Nous revenons de surfer, Carlo et moi. Surfer : comme il y a vingt ans. Nous avons emprunté leurs planches à deux petits jeunes et nous nous sommes jetés dans les vagues hautes et fortes, si inhabituelles dans cette mer Tyrrhénienne qui a bercé toute notre vie. Carlo plus agressif et téméraire, qui crie, tatoué, obsolète, ses longs cheveux au vent et sa boucle d'oreille étincelant au soleil ; et moi, plus prudent et soucieux de mon style, plus zélé et contrôlé, passant davantage inaperçu, comme toujours. Son chic agaçant de beatnik et mon bon vieux sens de l'euphémisme sur deux planches filant au soleil, et nos deux mondes qui reprenaient leur duel, comme à l'époque de nos phénoménales engueulades de jeunesse - rébellion contre subversion -, quand les chaises volaient, et pas pour rire.
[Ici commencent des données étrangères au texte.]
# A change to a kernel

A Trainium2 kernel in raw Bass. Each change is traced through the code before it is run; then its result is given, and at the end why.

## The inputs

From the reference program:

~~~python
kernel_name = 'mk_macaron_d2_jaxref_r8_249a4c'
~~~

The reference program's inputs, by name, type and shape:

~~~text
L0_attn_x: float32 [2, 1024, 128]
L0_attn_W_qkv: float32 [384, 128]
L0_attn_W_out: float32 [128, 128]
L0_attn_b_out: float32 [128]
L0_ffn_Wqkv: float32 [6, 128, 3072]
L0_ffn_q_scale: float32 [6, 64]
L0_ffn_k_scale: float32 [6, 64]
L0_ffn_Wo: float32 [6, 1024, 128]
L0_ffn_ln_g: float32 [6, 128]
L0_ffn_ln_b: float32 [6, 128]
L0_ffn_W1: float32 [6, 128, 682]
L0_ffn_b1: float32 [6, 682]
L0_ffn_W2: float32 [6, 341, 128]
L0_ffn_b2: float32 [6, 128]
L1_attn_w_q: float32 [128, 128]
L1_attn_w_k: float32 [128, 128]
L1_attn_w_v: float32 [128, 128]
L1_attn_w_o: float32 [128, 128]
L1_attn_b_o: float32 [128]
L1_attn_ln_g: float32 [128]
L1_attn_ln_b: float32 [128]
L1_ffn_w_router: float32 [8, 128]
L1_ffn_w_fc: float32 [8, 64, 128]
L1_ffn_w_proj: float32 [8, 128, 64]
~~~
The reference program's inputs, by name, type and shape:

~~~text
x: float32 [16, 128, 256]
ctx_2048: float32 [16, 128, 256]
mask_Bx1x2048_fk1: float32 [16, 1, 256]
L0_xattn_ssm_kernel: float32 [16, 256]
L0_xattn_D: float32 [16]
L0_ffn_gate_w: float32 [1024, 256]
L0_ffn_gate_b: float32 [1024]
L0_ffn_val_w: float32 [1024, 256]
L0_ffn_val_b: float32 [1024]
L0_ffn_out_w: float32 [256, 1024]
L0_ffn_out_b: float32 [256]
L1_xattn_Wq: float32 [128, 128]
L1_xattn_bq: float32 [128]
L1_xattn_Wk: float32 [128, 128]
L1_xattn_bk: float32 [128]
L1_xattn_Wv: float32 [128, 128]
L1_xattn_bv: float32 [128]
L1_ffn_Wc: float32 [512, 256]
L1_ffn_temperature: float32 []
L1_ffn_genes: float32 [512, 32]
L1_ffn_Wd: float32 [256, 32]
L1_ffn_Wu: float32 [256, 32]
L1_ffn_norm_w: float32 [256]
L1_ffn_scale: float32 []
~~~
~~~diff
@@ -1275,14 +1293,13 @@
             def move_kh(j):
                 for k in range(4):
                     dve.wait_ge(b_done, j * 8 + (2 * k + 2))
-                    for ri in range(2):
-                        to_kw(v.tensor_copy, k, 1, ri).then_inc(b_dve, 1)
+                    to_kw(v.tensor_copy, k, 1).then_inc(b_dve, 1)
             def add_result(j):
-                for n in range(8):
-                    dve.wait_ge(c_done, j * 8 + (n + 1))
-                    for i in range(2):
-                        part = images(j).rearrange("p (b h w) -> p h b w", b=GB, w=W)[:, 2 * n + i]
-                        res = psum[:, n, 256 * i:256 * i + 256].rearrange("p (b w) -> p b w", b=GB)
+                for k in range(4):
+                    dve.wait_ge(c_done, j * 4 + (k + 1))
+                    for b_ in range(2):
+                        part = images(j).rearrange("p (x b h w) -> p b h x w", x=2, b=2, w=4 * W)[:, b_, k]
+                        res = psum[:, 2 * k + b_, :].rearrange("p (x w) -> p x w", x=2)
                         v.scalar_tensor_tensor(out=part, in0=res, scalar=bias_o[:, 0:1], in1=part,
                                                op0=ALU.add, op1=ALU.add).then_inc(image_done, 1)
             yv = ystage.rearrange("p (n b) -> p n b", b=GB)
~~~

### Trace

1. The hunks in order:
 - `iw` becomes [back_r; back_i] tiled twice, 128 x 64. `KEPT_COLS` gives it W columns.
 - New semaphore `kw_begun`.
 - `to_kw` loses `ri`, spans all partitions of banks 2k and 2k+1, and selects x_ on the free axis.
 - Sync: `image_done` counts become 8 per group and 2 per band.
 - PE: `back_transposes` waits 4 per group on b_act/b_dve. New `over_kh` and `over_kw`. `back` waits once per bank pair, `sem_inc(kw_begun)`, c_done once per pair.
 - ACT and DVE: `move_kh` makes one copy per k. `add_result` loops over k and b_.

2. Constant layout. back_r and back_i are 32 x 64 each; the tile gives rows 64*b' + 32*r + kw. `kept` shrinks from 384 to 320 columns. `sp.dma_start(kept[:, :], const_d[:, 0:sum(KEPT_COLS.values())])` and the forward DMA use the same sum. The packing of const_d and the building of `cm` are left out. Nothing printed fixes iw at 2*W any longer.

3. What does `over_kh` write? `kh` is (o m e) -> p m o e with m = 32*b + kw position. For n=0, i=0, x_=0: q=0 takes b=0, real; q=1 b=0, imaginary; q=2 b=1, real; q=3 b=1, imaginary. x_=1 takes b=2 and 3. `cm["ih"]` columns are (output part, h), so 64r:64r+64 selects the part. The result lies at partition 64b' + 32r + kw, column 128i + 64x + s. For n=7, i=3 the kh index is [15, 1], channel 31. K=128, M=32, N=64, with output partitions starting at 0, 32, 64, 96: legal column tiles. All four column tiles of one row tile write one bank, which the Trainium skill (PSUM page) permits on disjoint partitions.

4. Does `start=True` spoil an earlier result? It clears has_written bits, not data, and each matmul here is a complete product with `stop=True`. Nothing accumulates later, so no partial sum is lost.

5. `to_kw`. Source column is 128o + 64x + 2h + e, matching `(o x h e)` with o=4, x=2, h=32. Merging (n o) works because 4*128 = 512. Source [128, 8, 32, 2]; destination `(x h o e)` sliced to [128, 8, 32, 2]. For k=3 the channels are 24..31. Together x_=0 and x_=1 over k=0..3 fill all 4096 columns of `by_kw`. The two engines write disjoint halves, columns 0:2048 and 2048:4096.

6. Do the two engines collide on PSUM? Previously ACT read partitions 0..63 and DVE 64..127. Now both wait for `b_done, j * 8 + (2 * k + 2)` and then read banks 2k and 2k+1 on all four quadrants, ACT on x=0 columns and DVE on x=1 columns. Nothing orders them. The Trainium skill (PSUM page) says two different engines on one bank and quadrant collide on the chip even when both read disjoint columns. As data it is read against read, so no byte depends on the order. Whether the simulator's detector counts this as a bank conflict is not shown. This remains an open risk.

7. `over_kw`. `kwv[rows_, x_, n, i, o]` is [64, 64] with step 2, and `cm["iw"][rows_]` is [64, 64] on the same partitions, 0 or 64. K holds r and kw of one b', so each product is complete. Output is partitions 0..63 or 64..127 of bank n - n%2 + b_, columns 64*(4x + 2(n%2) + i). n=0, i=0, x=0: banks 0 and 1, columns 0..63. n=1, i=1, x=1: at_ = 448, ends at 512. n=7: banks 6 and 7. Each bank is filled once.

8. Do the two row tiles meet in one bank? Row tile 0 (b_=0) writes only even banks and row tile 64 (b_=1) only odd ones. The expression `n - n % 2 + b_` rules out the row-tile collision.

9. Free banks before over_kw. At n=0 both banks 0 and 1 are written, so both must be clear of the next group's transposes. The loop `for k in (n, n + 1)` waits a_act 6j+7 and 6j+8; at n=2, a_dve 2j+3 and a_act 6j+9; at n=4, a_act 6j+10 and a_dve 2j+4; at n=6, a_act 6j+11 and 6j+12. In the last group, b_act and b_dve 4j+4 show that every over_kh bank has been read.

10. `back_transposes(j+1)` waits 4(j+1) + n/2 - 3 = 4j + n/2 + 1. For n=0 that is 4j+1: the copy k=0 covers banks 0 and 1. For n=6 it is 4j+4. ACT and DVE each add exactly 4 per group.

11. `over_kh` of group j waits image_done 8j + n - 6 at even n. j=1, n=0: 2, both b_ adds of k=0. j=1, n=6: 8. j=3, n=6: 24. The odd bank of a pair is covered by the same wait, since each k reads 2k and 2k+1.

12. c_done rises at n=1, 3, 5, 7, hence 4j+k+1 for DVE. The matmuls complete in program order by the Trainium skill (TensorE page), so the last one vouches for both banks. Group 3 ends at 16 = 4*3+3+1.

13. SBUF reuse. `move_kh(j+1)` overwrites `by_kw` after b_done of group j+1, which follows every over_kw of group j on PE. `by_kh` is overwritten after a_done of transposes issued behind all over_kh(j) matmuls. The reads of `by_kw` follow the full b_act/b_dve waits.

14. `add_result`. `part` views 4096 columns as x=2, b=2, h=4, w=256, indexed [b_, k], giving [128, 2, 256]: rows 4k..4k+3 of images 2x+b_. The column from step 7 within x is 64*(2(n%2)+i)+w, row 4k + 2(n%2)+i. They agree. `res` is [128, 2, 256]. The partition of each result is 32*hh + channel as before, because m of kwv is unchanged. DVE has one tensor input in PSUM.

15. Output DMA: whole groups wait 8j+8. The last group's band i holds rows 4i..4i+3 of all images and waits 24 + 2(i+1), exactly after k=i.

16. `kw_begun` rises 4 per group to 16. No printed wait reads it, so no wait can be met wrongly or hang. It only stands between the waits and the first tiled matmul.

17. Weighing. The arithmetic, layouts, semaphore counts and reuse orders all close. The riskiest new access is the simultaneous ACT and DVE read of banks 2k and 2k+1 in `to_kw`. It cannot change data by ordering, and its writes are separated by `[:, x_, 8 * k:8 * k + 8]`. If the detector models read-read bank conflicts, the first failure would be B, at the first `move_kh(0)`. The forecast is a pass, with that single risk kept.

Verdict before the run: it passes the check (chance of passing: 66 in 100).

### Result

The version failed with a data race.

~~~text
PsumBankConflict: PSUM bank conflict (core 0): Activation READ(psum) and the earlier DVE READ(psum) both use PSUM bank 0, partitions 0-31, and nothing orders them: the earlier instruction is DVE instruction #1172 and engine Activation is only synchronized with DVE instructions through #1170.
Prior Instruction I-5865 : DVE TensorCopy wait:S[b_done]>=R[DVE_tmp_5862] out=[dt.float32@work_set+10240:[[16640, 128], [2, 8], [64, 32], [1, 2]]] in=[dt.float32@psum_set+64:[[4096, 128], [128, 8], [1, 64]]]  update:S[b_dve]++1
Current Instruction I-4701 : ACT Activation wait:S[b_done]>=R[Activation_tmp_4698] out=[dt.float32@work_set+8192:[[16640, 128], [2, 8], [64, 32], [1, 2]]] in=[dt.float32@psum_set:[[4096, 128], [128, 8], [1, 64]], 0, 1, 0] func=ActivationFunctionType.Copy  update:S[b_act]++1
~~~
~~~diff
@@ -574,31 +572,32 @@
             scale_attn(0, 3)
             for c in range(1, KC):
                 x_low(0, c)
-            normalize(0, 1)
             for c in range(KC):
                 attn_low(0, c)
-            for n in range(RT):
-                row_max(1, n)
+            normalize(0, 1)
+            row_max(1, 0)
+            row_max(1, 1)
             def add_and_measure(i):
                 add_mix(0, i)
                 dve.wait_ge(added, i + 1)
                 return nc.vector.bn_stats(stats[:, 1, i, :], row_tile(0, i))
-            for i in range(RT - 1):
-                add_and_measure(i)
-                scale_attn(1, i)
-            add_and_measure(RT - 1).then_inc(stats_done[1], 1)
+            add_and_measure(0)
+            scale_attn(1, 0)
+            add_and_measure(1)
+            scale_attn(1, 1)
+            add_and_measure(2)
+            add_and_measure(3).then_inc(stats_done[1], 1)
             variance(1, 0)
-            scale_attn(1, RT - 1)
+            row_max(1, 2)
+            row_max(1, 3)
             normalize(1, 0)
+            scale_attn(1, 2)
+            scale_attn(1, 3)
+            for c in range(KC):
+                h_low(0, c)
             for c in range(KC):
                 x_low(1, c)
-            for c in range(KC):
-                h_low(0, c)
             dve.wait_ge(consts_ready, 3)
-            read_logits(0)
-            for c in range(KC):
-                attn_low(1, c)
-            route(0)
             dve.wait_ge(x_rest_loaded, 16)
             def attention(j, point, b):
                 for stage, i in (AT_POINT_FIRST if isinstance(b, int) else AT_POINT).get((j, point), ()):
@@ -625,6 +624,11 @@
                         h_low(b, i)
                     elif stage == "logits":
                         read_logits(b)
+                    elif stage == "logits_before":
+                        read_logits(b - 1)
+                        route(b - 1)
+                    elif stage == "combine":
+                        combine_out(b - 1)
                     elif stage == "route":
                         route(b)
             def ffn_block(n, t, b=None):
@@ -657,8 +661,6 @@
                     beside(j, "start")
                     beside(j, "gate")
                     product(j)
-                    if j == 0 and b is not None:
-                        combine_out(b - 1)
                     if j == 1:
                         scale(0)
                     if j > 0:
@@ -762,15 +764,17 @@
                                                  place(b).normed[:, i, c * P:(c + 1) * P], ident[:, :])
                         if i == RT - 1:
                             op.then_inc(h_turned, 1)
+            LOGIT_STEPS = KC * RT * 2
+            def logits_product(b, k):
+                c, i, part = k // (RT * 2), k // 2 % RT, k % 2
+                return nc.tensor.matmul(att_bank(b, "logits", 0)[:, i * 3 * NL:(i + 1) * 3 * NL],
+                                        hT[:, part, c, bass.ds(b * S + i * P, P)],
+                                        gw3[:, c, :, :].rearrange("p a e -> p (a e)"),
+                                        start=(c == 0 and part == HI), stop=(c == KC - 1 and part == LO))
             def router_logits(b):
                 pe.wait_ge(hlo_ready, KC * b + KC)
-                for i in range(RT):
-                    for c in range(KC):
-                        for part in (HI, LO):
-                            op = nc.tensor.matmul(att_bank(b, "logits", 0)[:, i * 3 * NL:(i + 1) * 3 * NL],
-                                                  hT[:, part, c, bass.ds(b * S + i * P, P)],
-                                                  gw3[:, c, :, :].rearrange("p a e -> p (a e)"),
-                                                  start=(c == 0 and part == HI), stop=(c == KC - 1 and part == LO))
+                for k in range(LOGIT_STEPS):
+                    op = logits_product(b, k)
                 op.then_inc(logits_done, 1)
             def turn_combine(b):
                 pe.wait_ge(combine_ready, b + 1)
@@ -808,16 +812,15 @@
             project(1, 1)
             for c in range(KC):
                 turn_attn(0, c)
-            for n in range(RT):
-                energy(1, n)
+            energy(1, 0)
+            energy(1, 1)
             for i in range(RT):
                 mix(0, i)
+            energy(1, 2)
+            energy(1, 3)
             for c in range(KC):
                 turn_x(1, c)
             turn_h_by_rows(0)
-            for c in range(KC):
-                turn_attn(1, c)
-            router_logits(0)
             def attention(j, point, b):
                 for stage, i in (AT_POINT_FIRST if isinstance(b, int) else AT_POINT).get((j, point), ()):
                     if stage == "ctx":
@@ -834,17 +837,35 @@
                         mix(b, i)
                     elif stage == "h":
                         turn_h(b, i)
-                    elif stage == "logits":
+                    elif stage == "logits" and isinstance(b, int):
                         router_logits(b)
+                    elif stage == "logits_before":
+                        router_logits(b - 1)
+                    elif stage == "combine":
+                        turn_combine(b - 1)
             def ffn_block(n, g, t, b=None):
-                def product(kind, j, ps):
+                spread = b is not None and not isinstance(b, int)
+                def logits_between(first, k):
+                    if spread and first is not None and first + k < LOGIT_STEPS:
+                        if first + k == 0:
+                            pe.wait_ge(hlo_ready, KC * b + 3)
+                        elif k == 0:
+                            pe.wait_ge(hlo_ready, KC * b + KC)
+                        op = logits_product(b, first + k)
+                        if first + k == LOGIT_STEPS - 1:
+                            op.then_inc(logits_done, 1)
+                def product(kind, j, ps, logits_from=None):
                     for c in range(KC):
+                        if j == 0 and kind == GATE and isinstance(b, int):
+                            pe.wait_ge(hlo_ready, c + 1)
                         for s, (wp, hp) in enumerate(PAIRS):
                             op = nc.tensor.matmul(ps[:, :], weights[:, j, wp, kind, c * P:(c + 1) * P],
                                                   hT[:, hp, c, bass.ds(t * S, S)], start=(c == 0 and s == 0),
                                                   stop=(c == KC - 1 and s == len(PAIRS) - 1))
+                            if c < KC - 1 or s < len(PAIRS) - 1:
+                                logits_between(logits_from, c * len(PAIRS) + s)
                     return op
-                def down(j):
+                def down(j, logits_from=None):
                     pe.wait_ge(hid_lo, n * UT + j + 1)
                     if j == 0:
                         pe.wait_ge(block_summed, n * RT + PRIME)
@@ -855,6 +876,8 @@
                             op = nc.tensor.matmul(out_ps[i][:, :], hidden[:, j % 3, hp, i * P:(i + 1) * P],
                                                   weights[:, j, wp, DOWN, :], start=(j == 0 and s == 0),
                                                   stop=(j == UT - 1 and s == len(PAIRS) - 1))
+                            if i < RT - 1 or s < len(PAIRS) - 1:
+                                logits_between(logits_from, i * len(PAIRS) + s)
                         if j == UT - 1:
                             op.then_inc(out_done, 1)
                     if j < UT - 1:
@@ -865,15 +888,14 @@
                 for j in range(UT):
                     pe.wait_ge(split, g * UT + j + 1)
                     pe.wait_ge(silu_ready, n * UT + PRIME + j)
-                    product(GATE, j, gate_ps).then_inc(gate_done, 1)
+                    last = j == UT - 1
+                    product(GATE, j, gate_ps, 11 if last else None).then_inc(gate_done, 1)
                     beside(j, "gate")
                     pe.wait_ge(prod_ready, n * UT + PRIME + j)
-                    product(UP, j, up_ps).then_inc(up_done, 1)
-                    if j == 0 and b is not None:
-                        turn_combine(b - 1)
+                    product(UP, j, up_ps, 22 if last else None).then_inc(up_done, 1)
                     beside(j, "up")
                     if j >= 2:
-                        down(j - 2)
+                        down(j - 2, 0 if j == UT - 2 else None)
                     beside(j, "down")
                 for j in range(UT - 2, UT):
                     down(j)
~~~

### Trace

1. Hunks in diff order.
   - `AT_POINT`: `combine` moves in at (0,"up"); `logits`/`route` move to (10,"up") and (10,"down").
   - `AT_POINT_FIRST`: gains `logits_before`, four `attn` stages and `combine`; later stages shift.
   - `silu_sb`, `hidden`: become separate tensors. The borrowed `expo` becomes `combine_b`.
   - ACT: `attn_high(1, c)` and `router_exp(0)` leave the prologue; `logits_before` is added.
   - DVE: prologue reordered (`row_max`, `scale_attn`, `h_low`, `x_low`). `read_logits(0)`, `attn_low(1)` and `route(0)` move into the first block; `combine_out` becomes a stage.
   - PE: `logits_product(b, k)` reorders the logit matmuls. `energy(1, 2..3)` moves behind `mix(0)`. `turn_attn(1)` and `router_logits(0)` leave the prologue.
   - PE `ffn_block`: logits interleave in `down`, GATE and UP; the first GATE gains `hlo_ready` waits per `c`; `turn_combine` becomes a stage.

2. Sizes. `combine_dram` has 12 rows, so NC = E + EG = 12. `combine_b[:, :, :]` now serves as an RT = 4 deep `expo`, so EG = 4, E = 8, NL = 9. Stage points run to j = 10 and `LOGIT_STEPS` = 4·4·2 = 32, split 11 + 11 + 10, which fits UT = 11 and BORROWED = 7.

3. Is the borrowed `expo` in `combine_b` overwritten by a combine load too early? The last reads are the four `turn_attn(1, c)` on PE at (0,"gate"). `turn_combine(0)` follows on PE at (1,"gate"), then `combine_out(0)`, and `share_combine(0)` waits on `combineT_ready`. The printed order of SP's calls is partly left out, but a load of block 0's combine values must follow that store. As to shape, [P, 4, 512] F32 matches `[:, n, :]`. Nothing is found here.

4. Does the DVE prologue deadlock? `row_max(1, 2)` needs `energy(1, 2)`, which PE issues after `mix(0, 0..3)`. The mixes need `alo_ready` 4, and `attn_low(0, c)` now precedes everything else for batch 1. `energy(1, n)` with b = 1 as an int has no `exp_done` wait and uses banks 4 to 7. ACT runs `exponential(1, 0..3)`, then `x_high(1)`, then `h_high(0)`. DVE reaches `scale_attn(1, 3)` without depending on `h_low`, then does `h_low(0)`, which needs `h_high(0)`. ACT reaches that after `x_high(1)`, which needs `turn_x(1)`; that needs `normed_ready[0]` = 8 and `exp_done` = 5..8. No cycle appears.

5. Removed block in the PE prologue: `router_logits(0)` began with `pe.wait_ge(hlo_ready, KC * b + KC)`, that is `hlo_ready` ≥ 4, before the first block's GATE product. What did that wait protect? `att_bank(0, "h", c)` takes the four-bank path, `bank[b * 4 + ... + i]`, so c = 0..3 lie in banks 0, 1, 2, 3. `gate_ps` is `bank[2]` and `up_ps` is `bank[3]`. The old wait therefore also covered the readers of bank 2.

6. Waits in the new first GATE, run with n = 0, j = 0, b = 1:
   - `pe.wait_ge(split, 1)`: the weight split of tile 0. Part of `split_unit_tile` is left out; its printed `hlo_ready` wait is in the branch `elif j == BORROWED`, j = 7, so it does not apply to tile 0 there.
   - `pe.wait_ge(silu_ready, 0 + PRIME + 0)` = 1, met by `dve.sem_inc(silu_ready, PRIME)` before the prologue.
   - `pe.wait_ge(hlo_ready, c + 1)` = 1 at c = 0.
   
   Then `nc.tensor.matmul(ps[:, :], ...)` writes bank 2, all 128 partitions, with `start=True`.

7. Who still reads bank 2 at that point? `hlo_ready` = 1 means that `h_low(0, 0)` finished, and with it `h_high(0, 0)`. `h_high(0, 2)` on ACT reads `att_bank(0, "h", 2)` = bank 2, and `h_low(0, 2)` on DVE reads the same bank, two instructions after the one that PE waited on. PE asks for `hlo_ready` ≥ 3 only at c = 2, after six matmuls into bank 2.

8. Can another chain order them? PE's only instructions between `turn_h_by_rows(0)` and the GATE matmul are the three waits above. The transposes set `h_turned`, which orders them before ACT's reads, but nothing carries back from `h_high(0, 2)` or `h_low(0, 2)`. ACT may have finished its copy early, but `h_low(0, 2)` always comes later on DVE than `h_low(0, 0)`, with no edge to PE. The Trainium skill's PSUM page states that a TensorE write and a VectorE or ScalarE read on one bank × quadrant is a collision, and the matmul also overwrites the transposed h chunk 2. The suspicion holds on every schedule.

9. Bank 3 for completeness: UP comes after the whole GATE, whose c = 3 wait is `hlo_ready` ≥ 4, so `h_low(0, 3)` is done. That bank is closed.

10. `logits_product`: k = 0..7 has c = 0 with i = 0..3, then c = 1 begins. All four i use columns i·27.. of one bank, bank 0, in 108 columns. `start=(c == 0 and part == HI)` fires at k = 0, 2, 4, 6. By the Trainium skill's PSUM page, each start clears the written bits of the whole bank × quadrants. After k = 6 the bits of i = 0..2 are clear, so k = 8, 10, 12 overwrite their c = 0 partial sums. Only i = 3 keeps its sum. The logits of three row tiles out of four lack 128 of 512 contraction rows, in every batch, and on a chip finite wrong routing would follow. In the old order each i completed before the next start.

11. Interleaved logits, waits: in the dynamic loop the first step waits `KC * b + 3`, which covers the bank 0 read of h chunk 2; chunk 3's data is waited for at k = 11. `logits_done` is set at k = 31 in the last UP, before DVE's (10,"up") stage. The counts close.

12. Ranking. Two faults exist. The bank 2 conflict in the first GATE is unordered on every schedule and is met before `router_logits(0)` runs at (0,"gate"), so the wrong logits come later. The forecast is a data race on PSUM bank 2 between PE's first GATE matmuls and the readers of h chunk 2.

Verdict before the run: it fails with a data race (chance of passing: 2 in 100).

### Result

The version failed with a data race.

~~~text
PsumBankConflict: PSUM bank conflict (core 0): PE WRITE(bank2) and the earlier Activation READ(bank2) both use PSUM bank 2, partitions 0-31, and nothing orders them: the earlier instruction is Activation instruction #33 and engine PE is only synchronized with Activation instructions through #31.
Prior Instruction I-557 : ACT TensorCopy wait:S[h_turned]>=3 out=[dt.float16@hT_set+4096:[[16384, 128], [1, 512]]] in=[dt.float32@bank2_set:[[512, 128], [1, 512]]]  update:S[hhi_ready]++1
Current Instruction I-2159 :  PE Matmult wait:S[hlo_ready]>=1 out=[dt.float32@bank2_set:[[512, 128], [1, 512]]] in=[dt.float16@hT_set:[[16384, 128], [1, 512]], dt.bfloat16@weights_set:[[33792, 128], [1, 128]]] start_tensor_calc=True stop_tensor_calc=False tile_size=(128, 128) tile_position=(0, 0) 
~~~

Nous ne nous sommes pas donnés en spectacle, non, il faut dire que c'était déjà bien d'avoir réussi à ne pas tomber ; ou plutôt : nous avons donné le spectacle de deux types qui ont été jeunes eux aussi et qui, pendant une courte période, ont cru que certaines forces pouvaient l'emporter pour de bon et se sont entraînés alors à un tas de choses qui sont par la suite apparues d'une souveraine inutilité, par exemple jouer des congas, faire rouler une pièce entre ses doigts comme David Hemmings dans Blow Up, ralentir son rythme cardiaque pour simuler un accès de bradycardie et être réformé au service militaire, danser le ska, rouler ses joints d'une seule main, tirer à l'arc, pratiquer la méditation transcendantale ou, justement, le surf. Les deux petits jeunes ne pouvaient pas comprendre, Lara et Claudia étaient déjà rentrées à la maison, Nina 2004 est partie tôt ce matin (Carlo change de fiancée chaque année et, du coup, Lara et moi leur attribuons un millésime) : sans personne pour en profiter, ce fut un spectacle en sourdine, entre nous, un de ces jeux qui n'ont de sens qu'entre frères parce qu'un frère est le témoin d'une inviolabilité qu'à partir d'un certain moment, personne d'autre n'est plus disposé à vous reconnaître.
" Là ! " dis-je soudain.
Puis, nous nous sommes allongés sur le sable pour sécher, sonnés de fatigue, les yeux clos, avec le vent sur la poitrine qui nous ébouriffait les poils, et nous sommes restés sans parler, relax. Mais soudain, je me suis aperçu que, pour jouir de cette paix, nous négligions quelque chose qui, depuis un petit moment, se manifestait avec une urgence retentissante : des cris. Je me suis assis, aussitôt imité par Carlo.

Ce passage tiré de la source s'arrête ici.